Now, to put it in perspective--I read a lot of blogs where women have husbands deployed overseas, and a new blog I'm following has this woman's husband gone (for work) for about ten days at a time with only a day or two in between to visit.
These women truly deserve my empathy and respect and I in no way compare myself to them--many of whom have young children.
So, I started this blog to share my stories of bankruptcy and loss and how we cope--to try and find some hope and light at the end of the tunnel and to read others' experiences.
Do I whine?
This is my outlet--the co-title of which is; 'Confessions Of A Bankrupt Life'.
People can choose to read it, agree, disagree or move along. I can't control any of that and no one person can please everybody.
However, let me be clear that I did not start a blog so I could say; "Hey, I think I'll whine on here. Sounds like a groovy plan to me."
Again, it is hard to convey emotion through here.
But for people to be so downright personal and ugly is something I cannot fathom.
I'm paraphrasing here but this person stated something along the lines of (in addition to my 'whining') that I 'can dish the shit but I cannot take it'.

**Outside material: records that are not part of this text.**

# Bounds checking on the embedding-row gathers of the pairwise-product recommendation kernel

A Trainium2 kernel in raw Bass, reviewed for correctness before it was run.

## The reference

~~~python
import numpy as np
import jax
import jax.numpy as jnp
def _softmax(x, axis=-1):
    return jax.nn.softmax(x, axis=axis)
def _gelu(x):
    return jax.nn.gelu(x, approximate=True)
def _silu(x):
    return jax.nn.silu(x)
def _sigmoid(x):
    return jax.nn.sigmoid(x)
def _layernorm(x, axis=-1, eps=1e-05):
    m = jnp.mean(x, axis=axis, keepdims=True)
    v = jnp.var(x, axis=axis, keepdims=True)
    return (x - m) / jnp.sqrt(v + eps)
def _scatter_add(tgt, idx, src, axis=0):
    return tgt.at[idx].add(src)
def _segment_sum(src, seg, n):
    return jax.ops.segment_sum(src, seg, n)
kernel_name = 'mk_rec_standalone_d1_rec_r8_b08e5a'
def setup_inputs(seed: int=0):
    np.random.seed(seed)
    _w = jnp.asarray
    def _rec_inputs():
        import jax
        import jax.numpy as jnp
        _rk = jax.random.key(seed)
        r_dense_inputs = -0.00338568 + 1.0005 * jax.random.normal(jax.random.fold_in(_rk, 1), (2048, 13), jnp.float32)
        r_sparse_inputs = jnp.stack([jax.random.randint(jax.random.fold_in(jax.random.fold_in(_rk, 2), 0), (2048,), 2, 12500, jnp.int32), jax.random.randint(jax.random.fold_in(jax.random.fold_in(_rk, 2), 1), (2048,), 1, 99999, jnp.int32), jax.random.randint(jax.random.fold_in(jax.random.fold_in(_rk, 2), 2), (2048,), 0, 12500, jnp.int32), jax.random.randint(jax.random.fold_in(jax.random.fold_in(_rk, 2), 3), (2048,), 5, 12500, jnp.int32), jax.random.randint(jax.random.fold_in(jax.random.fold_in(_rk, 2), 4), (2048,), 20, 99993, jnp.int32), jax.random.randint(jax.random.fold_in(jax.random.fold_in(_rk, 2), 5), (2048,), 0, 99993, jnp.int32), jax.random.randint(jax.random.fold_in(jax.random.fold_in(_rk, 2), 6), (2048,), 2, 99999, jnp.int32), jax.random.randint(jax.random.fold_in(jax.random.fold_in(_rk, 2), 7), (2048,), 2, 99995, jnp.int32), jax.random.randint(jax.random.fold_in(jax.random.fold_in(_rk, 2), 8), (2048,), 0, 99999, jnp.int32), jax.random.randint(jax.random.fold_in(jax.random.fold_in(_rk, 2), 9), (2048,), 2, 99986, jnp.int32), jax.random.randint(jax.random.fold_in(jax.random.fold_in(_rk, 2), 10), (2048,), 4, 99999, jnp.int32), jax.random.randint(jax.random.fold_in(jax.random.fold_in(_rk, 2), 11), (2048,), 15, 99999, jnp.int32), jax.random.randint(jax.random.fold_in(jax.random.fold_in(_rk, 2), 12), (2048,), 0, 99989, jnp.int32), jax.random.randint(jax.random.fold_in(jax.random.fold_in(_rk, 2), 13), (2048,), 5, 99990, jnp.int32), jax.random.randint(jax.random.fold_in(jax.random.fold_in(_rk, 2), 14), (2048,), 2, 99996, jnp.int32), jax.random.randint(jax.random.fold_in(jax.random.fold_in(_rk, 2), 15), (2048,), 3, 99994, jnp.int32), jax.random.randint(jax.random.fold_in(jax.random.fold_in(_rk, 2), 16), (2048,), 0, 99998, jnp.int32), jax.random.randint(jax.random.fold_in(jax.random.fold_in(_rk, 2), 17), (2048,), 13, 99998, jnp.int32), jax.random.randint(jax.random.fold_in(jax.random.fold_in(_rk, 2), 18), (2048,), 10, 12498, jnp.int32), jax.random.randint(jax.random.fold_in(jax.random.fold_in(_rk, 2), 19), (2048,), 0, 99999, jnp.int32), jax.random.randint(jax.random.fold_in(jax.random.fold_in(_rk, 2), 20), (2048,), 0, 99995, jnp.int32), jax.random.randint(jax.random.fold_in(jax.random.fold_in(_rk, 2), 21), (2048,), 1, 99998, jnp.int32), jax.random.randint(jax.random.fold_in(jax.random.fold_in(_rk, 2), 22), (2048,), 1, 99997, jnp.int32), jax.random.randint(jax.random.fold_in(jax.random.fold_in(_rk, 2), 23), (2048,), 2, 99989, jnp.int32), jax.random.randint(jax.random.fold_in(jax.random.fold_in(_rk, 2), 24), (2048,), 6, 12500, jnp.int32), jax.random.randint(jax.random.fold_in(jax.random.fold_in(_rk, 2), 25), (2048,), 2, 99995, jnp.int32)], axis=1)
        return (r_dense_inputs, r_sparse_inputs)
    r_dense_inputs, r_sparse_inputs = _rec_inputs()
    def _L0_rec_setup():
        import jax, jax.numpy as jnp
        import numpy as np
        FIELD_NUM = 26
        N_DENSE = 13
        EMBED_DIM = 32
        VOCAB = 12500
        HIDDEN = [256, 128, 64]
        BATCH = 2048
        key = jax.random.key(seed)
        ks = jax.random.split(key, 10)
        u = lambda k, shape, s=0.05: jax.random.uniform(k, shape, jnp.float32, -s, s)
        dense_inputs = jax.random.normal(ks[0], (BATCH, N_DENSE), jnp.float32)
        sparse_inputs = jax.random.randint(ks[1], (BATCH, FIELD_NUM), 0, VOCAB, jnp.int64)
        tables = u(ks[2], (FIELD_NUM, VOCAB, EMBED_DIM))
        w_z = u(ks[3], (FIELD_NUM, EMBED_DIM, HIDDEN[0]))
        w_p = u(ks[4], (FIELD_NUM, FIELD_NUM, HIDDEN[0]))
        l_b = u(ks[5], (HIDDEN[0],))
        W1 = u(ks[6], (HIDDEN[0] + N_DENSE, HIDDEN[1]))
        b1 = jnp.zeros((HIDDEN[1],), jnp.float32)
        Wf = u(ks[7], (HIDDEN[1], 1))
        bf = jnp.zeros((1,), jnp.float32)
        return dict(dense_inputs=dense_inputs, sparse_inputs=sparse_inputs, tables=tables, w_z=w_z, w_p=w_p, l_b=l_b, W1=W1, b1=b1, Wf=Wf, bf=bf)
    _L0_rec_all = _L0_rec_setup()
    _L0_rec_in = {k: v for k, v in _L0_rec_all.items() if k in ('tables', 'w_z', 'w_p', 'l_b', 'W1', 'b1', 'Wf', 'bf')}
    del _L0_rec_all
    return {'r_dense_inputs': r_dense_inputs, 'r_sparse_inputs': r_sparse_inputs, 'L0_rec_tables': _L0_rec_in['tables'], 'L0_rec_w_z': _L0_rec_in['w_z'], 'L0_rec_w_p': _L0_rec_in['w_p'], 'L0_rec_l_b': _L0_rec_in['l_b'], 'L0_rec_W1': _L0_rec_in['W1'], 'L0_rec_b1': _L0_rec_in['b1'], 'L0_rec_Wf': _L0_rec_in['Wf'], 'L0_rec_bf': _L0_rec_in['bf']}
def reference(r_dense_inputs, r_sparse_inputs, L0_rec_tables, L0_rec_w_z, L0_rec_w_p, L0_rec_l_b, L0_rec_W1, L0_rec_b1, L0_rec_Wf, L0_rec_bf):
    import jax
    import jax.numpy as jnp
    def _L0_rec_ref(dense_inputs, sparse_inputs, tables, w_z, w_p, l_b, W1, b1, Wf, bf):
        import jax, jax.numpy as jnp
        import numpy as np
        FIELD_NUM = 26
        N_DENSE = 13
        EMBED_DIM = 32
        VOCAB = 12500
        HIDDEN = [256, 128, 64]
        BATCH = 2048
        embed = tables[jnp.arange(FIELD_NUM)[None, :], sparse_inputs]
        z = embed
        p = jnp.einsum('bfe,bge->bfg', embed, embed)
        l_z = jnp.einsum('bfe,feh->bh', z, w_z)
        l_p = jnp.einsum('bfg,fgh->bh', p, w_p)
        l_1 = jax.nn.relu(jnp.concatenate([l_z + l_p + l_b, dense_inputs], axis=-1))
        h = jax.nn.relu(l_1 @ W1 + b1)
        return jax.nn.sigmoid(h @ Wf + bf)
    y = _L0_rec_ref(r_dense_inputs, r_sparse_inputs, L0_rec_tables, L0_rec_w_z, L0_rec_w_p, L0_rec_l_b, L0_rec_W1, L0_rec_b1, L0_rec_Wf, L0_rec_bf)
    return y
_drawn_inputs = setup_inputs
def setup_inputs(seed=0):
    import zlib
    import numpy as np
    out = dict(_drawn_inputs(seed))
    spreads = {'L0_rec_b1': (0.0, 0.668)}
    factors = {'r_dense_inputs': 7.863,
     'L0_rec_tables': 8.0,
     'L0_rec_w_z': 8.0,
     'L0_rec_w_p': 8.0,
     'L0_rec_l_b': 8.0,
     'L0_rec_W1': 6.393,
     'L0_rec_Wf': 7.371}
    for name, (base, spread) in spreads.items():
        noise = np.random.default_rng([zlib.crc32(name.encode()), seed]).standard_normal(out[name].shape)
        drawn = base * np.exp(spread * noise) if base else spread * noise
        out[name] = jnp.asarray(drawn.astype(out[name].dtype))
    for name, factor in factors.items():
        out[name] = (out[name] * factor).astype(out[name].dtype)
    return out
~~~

The ONLY time I can recall me dishing out 'shit' in my blogs is when I posted about no longer following someone.
I did NOT mention their blog name, nor their name--nor did I write them and make a big stink.

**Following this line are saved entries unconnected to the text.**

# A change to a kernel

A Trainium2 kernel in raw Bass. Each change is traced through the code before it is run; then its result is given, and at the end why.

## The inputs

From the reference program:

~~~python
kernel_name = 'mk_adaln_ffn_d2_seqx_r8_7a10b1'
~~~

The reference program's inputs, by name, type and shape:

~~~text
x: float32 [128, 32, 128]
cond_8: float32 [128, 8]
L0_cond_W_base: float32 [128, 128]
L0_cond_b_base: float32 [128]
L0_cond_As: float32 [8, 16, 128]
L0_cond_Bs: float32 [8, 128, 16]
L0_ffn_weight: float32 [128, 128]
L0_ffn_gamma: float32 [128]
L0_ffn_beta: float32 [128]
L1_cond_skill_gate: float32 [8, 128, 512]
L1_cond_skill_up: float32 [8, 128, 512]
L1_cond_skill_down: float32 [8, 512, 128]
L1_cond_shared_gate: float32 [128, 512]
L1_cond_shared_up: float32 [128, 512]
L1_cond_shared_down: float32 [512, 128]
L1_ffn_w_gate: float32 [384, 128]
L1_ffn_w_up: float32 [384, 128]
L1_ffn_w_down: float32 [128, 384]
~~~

It's their blog, they can certainly write what they please. I'm very pro-honesty. I may not like it or agree--as others may not like or agree what I write--but it's their blog to do with as they wish.

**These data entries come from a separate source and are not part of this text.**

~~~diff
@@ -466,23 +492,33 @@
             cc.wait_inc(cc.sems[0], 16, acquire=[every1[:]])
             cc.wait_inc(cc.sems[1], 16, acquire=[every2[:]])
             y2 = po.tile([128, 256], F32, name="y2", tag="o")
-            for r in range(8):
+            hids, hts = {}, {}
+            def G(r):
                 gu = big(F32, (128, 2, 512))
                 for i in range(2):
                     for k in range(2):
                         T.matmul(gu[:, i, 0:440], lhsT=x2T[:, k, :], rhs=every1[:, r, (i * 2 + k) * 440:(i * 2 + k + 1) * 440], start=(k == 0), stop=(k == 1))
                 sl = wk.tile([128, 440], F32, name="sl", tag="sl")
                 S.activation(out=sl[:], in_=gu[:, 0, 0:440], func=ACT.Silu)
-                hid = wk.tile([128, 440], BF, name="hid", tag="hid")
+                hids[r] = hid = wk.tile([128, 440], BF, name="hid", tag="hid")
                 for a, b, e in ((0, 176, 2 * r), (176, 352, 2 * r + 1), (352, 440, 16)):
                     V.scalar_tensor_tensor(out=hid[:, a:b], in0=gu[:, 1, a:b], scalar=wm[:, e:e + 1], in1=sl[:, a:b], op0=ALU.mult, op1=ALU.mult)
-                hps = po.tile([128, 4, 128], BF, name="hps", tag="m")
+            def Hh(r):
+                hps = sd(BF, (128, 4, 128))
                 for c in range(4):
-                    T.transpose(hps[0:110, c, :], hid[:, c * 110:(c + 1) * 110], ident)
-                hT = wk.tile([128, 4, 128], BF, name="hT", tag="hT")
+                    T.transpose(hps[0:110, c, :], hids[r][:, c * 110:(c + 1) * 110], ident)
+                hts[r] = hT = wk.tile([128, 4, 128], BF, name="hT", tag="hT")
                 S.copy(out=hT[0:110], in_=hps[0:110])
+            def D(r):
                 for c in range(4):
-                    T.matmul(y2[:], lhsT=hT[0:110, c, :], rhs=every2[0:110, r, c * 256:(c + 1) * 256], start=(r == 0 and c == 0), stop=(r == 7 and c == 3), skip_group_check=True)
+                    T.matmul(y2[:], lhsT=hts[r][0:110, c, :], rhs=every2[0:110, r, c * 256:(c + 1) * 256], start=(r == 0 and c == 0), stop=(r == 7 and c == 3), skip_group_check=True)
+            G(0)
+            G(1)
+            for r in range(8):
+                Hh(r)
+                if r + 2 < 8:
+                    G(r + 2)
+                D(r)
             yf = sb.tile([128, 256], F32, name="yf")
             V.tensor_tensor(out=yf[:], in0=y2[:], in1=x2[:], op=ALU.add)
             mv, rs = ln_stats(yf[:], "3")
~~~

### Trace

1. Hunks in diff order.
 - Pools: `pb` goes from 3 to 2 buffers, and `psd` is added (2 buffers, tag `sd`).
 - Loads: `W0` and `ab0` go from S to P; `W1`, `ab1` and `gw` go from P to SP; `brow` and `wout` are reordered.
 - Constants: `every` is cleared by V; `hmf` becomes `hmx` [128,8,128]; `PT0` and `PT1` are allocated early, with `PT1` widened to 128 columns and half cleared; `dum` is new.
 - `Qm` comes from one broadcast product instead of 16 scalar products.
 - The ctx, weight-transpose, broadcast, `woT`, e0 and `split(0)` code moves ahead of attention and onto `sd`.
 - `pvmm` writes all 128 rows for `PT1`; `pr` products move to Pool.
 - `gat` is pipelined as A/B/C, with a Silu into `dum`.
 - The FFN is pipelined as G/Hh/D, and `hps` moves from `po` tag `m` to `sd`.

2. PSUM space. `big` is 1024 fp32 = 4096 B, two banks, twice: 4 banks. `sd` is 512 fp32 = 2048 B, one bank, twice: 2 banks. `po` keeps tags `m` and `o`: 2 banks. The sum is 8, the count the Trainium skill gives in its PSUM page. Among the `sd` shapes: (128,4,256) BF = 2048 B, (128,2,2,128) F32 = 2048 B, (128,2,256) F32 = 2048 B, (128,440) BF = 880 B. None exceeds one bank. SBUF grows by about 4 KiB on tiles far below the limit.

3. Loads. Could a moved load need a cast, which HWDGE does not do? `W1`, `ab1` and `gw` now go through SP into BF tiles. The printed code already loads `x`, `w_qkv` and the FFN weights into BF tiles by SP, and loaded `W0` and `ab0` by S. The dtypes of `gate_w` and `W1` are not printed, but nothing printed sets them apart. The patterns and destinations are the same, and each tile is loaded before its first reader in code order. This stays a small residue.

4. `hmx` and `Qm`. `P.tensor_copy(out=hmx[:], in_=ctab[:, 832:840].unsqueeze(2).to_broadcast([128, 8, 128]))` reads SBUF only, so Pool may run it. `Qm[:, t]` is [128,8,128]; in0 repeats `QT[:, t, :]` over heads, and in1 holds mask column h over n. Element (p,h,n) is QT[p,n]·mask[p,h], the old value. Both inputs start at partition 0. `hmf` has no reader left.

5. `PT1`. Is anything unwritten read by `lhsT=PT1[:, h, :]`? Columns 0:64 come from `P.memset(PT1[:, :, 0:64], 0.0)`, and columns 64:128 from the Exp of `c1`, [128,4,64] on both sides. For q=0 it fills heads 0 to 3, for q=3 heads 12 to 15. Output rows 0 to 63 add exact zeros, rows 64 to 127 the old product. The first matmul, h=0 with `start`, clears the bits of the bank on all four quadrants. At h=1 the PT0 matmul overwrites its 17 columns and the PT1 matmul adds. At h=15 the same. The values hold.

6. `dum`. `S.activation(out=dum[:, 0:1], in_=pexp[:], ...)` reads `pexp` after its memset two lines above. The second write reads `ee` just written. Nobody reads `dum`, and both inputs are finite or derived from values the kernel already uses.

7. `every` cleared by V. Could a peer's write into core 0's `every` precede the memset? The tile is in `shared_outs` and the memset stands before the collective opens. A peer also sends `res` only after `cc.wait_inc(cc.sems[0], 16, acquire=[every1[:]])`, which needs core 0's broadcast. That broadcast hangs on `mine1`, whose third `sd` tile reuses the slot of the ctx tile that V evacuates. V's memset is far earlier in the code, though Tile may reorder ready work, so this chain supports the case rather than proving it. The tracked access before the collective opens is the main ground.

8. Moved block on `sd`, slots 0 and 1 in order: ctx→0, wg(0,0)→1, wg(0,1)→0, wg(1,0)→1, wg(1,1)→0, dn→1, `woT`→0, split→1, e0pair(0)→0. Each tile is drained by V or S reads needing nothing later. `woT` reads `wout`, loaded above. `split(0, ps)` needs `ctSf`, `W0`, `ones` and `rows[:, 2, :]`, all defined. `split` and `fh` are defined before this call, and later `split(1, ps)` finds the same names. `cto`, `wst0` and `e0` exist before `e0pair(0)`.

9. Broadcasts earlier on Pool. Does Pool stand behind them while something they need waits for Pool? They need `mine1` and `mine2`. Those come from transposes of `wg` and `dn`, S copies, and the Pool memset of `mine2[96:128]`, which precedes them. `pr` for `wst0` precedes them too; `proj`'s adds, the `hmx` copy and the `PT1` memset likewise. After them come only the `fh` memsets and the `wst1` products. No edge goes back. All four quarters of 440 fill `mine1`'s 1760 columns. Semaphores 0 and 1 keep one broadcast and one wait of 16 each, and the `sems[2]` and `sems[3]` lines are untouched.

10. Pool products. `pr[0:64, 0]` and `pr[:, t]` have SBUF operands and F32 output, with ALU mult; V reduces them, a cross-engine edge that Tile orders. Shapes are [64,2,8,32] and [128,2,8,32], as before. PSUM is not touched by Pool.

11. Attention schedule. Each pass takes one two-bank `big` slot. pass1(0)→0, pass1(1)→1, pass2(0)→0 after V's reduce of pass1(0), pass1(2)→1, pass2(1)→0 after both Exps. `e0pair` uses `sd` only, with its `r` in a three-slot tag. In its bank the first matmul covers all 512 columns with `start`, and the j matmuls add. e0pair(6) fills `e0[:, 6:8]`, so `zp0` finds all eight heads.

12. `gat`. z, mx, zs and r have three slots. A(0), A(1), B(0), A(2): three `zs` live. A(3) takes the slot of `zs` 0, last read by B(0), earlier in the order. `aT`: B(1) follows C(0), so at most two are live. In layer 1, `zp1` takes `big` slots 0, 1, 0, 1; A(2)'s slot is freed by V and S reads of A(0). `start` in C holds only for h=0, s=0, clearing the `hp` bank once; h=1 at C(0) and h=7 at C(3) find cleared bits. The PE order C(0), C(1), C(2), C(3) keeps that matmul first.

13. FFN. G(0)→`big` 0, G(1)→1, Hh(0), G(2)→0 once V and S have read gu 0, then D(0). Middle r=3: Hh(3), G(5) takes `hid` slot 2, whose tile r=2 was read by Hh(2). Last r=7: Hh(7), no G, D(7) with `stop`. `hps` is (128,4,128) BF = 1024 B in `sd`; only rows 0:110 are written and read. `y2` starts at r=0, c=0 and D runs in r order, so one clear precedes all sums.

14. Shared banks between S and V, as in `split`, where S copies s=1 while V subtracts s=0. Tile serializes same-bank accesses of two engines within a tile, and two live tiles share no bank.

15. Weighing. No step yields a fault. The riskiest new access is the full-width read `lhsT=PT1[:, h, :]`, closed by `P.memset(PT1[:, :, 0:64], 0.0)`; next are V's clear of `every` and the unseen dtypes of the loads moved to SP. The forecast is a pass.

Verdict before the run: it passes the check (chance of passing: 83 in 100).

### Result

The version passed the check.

I saw no reasoning in writing them for the sole purpose of humiliation--therefore, I did not humiliate them on their own blog as this person--and her friend--did to me.
That serves no one.
I simply let it be, stopped following them and asked others, on my blog, if they had similar experiences.
I am flesh and blood and bones. I have a heart and I have feelings and today, those feelings got hurt.
My life is made up of a myriad of mistakes and bad choices. I have to live with that--and I pay for it every day. I don't always react well or say and do the right things. Again, I'm a work in progress.
But I know my heart.
All I want to do is give--and receive--enlightenment.
For those of you who are still with me, I thank you and wish you a happy holiday.
As for my 'Thanksgiving': it's my least favorite holiday--for many reasons (see my 'Thought Or Quote Of The Day' towards the bottom of my sidebar for more) but it provides us a chance to be with what little family we have--usually only seven or eight of us--but that's seven or eight more than many people have (like my friend, Jo--see post two below this one) or my friend, Scott (see post below). I'm thankful for the family I do have.
I'm also very thankful for the donation we received today for the 'MS Walk 10' (for my friend, Scott)--it's the first donation this Walk season! :)
So, in spite of what some may think, I'm thankful for what I do have and don't take any of it for granted.